If you've been reading this for a decent length of time you'll know that part of the routine of putting my daughter to bed is that I have to make up a story based around the same simple principles. Essentially these are her asking, "tell me about the time you were a little...." and then she'll think of something. Usually food. Which she then eats. And then shits out. It's delightful. Lately I've tended to be not-food items - like a Teddy bear or (most recently) a light bulb.
This is going to sound unlikely but it is actually quite mellow and cutesy. For example, if I was telling her about the time I was a little banana I would breezily move through the eating part like this -:
"And then, much to my surprise she peeled me and ate me all up in one go! Just like that!"
So you see how nice and almost cheeky that is. Even the part later on where I'm defecated and flushed away is of such cuteness that if it were made into a movie kids all over the world would eagerly snuggle up to giant three-foot post-banana turd plush-thing that the movie marketing department had pushed as the big Christmas toy this year. Actually I even had this idea to have two scratch-and-sniff tags on it - one a Before tag and one and After tag.
Anyway, yesterday my daughter flat out told my wife that my stories are nicer. She used the word, "nicer" specifically. My wife heard the word, "better." While I have no doubt that they are actually better, my daughter was focusing on the word "better." And here's why.
Yesterday it was my turn to put my daughter to bed. And she really wanted me to. She had descended into a raging whirlwind of excitability (I'm sure you all remember the, "YOU ARE THE PARTY POOPER" football-style chant she bellowed at me) and wanted nothing more than for me to cuddle her to sleep to show that everything was all okay. My wife though was desperate to do so herself. Her only experience of her daughter yesterday was the end of the hysterical fit. Which pretty much involved my daughter seeming to calm down, suddenly bursting with insane sadness and wailing. My wife even tried an old trick of asking her to cry quieter and then describe how she felt. Unfortunately this led to my daughter screaming, "MAMA!!!!" over and over again for fifteen minutes. Which seemed to make my daughter want me to put her to bed more, and for my wife to want to do it even more so. So, I intervened and told a very sensitive girl that her mother was going to. She welled up. "But don't worry! Oh no!! Because tonight your mother is going to tell you about the time she was a little.....omelette!"
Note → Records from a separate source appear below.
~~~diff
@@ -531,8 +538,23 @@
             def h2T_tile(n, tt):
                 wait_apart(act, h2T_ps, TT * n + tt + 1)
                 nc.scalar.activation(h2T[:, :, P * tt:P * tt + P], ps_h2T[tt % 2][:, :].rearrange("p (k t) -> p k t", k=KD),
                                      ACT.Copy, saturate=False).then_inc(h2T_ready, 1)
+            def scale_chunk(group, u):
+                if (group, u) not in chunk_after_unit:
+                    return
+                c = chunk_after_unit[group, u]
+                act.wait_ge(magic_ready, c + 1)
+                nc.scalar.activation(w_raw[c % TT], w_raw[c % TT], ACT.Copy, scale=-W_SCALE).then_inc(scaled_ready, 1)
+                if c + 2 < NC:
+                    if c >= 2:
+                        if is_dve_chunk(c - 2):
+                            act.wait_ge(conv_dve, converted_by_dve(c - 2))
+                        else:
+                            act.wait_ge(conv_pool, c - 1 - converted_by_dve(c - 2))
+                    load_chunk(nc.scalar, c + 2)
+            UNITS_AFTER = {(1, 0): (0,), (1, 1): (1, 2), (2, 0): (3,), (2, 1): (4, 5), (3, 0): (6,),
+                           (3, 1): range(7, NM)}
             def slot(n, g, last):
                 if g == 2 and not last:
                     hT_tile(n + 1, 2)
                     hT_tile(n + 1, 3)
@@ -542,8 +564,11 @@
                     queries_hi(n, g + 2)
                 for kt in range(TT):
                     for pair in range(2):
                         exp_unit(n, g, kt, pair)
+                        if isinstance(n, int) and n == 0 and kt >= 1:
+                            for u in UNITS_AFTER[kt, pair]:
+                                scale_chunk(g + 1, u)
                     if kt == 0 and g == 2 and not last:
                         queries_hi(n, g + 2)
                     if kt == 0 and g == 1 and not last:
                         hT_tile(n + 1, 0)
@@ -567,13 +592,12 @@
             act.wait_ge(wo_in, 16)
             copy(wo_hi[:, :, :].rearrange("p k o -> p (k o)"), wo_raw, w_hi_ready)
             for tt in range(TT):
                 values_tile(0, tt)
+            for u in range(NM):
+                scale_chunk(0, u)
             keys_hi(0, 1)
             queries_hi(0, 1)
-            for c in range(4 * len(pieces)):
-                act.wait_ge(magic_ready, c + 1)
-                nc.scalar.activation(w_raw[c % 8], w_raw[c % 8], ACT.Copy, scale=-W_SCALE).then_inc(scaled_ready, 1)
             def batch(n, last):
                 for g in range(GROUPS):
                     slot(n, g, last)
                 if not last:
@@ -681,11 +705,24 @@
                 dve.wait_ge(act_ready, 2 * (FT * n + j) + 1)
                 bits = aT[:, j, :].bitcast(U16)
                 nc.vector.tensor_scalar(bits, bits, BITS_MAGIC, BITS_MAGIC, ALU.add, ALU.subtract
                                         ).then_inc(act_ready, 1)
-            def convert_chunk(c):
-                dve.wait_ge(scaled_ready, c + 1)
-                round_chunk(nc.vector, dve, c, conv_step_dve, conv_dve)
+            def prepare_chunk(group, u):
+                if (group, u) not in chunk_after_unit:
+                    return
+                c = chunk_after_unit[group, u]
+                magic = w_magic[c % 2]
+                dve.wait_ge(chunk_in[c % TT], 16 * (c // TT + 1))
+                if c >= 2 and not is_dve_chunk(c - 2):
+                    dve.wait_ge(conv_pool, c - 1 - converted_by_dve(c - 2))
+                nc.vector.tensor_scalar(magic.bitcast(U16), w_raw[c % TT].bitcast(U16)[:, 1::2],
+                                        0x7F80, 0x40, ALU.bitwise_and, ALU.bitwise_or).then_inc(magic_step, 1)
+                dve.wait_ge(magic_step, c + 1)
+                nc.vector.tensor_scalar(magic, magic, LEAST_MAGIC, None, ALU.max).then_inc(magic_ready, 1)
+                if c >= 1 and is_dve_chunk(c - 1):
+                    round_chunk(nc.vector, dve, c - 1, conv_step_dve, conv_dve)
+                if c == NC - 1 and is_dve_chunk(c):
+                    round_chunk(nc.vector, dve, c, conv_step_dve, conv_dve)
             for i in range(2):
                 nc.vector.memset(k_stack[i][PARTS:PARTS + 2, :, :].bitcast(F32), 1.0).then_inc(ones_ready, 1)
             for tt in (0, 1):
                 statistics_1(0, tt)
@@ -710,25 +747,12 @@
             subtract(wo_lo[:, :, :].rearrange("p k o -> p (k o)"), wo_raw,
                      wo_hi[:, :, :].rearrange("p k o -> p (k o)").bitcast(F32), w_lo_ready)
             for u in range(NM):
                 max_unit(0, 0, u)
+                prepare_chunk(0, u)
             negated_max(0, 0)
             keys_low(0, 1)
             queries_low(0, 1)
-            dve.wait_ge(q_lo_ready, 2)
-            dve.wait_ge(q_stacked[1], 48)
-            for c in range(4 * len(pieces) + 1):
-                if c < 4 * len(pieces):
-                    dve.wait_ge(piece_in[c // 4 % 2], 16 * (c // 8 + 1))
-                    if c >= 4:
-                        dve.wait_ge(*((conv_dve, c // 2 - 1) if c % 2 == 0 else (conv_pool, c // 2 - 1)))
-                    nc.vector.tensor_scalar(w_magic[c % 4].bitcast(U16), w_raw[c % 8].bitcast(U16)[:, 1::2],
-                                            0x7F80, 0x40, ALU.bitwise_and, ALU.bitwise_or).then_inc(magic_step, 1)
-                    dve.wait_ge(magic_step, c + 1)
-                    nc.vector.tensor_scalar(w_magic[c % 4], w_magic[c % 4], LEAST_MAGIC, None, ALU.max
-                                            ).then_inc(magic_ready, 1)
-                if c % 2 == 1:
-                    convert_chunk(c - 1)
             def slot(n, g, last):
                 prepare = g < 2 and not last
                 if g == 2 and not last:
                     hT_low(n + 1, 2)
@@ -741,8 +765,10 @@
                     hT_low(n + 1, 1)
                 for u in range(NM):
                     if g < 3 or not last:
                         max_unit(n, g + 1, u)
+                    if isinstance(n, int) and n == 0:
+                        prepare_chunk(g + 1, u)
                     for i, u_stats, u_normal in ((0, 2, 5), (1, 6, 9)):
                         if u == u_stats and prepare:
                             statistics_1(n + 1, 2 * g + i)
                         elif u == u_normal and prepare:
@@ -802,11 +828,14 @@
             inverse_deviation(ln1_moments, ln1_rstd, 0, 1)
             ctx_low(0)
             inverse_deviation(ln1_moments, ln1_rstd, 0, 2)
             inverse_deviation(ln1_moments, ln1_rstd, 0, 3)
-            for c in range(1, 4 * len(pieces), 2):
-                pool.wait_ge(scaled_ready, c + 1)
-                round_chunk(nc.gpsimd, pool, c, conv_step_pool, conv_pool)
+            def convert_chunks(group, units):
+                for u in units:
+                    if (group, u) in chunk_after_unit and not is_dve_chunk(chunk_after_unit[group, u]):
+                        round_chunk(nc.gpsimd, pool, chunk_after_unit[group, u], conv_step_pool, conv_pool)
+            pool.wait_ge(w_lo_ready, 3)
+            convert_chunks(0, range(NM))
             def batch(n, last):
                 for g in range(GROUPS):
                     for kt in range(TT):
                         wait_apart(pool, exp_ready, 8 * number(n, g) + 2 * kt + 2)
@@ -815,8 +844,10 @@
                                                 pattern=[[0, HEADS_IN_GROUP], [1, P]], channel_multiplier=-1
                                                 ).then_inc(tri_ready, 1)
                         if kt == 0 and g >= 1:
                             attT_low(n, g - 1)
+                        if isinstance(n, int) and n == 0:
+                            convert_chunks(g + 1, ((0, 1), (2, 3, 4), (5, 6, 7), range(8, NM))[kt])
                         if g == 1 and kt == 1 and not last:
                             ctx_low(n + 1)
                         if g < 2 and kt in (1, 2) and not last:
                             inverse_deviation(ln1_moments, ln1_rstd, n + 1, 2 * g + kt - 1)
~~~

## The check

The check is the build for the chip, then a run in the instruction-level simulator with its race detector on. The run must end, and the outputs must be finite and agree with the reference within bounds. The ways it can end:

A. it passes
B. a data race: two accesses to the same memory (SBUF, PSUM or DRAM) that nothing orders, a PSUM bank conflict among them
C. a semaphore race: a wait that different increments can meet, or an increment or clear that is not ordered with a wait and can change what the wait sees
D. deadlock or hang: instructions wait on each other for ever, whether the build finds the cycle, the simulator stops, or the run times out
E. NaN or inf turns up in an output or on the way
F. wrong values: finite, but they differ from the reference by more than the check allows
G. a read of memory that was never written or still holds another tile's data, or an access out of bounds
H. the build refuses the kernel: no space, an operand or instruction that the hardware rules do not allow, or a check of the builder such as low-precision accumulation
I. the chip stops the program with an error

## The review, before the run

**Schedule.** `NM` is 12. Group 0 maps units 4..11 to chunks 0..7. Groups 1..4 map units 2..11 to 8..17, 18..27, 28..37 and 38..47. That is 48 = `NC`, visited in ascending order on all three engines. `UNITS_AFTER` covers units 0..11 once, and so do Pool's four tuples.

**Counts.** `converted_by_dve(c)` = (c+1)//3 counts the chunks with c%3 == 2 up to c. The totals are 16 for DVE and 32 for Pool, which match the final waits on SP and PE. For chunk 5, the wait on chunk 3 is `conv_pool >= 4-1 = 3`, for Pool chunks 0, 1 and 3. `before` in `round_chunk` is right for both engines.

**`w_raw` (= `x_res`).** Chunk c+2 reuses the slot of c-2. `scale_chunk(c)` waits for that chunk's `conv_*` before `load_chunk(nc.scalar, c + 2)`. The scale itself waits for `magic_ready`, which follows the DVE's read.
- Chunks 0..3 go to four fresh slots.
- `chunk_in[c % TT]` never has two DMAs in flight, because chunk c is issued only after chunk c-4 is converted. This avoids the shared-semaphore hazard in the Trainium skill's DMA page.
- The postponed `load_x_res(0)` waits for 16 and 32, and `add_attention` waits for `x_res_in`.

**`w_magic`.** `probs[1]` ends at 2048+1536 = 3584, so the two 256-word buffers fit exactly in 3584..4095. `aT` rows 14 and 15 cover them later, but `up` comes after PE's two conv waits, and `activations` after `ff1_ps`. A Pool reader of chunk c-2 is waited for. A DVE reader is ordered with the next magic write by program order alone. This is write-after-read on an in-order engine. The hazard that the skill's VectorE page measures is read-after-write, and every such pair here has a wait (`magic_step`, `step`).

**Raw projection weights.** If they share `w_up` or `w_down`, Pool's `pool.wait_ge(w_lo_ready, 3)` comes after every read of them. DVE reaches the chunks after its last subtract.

Her eyes lit up. You could see that she thought that might be cool. To seal the deal I even pointed out that it's really two stories in one, because in the beginning it's a story about a little egg. She bought it! Go Team go!
This is where it apparently all went to crap. Now, she did go through the bedroom routine and go to sleep. No problems there. She slept the whole night too. And this morning was sunny and delightful. I even askedm y wife how bedtime went and she said it was good. But the important point is that when my wife came downstairs and settled down to finally get some rest after a long day, then said, "good" as a summary to the bedtime, she then chose to say, "man - those stories are really violent." Which is really weird because a) she said it like even though she told the story that night somehow I was still culpable for making it somehow violent, and b) that even though she knew what she was saying was disturbingly violent she went ahead and told it anyway.
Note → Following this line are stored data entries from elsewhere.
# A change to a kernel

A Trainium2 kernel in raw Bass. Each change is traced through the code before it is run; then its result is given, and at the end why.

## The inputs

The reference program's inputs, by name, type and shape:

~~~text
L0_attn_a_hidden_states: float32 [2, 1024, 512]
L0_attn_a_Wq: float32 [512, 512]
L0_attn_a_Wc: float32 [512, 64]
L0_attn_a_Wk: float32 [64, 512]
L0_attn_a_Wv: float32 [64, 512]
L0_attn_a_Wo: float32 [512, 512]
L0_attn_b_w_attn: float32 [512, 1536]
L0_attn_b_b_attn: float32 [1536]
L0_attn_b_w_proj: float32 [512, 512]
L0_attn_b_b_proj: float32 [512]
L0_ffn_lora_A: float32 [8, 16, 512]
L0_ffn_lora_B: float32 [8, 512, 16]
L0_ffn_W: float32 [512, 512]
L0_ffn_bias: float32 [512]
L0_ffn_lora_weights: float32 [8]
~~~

Violent? okay I kind of get it. But as can be seen above I managed to make it breezy and light. So I asked what was so violent. "Well, first I had to tell her that a little girl picked me up as an egg and then smashed my body aggressively against the side of a bowl until my egg-blood could fall out. In fact she whacked me so hard that a little bit of the egg-blood just shot out all over her hand. Then she ripped my entire body into two parts and dumped my guts, organs and mushed up smashed brains into a bowl, and stabbed them with a whisk and shook my bits quickly into a tornado to make sure I could never ever be reassembled if such a thing could be done. Then, if any part of me had any consciousness left I was viciously thrust into a burning volcano-hot frying pan. While I was literally having my insides burned my crushed useless body was then thrown violently into a garbage disposal, drowned and then annihilated after a little girl ("named Evelyn!!!" she gleefully cried!) pressed the garbage disposal button.
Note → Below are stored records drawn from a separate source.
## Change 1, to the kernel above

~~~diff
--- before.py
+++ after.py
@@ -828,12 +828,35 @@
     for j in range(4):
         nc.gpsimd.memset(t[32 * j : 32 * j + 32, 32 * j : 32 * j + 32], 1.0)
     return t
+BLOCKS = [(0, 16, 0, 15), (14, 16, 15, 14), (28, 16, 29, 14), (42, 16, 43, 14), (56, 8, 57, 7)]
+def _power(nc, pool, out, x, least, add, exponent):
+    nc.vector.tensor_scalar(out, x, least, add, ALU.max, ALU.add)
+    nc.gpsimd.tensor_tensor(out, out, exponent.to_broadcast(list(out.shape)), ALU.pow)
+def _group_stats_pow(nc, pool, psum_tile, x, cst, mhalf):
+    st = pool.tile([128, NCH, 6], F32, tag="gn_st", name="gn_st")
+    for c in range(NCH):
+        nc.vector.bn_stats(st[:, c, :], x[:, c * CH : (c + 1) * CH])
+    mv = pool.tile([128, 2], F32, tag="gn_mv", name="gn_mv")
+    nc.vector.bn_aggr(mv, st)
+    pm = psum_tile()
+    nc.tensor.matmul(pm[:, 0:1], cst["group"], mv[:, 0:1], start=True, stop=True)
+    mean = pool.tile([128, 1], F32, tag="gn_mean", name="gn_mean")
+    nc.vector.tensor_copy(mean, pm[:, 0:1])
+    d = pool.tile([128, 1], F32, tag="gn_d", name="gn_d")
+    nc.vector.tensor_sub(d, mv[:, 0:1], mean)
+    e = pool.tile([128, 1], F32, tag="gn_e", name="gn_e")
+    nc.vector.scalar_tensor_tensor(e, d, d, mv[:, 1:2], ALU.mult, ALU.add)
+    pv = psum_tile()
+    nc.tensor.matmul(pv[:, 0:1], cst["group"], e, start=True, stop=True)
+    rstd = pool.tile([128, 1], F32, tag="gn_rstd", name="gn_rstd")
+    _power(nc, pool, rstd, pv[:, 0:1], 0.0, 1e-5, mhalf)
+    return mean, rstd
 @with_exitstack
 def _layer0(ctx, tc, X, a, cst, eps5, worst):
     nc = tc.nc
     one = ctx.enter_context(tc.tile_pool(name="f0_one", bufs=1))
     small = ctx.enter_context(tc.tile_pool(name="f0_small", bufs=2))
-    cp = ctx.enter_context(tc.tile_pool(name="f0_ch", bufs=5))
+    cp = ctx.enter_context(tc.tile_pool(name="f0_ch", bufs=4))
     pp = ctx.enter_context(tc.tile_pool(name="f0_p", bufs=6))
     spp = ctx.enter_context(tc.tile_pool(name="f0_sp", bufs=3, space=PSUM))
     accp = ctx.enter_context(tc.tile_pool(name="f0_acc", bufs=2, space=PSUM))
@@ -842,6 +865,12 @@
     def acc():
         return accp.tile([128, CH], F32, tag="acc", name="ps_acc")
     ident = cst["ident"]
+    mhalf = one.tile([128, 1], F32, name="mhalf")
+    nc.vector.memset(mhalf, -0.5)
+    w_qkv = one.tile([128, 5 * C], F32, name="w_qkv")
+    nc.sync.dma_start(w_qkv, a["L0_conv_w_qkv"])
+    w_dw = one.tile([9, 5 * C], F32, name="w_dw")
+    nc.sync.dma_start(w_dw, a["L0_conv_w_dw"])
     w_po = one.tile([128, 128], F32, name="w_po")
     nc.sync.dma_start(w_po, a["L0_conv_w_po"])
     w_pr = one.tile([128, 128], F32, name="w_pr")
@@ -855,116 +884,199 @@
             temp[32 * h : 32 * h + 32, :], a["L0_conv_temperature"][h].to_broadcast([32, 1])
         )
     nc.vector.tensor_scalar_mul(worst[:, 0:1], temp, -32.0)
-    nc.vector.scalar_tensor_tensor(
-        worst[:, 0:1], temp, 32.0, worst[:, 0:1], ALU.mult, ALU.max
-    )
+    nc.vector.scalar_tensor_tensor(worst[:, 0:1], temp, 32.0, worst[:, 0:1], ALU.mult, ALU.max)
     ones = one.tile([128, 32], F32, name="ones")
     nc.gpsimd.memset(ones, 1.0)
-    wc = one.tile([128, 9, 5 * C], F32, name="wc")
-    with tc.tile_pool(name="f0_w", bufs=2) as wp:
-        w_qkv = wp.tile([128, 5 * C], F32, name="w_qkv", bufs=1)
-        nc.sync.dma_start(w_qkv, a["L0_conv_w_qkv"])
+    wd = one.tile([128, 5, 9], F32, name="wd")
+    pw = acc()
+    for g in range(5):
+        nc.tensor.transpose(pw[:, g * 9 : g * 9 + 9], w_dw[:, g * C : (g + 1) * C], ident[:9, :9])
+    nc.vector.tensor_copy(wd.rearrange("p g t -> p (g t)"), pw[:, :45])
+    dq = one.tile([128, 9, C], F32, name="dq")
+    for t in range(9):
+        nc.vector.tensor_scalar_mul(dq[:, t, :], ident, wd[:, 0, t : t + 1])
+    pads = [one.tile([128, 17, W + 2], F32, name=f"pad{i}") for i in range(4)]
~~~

And then, much to my surprise she ate me all up in one go! Just like that!"
What. The. Fuck. So I explained to my wife that this is precisely why my stories are, "nicer." She countered with, "you literally crap her out every night." To which I counter-countered with, "Yes but I crap her out tastefully."
And that, after all is what I want you to take away from this entry. That being that using all your parenting smarts and child-rearing skills you too can avoid filling your little ugly children with horrifying nightmare-fuel, and instead tell stories where you shit them out in an age-appropriate fashion.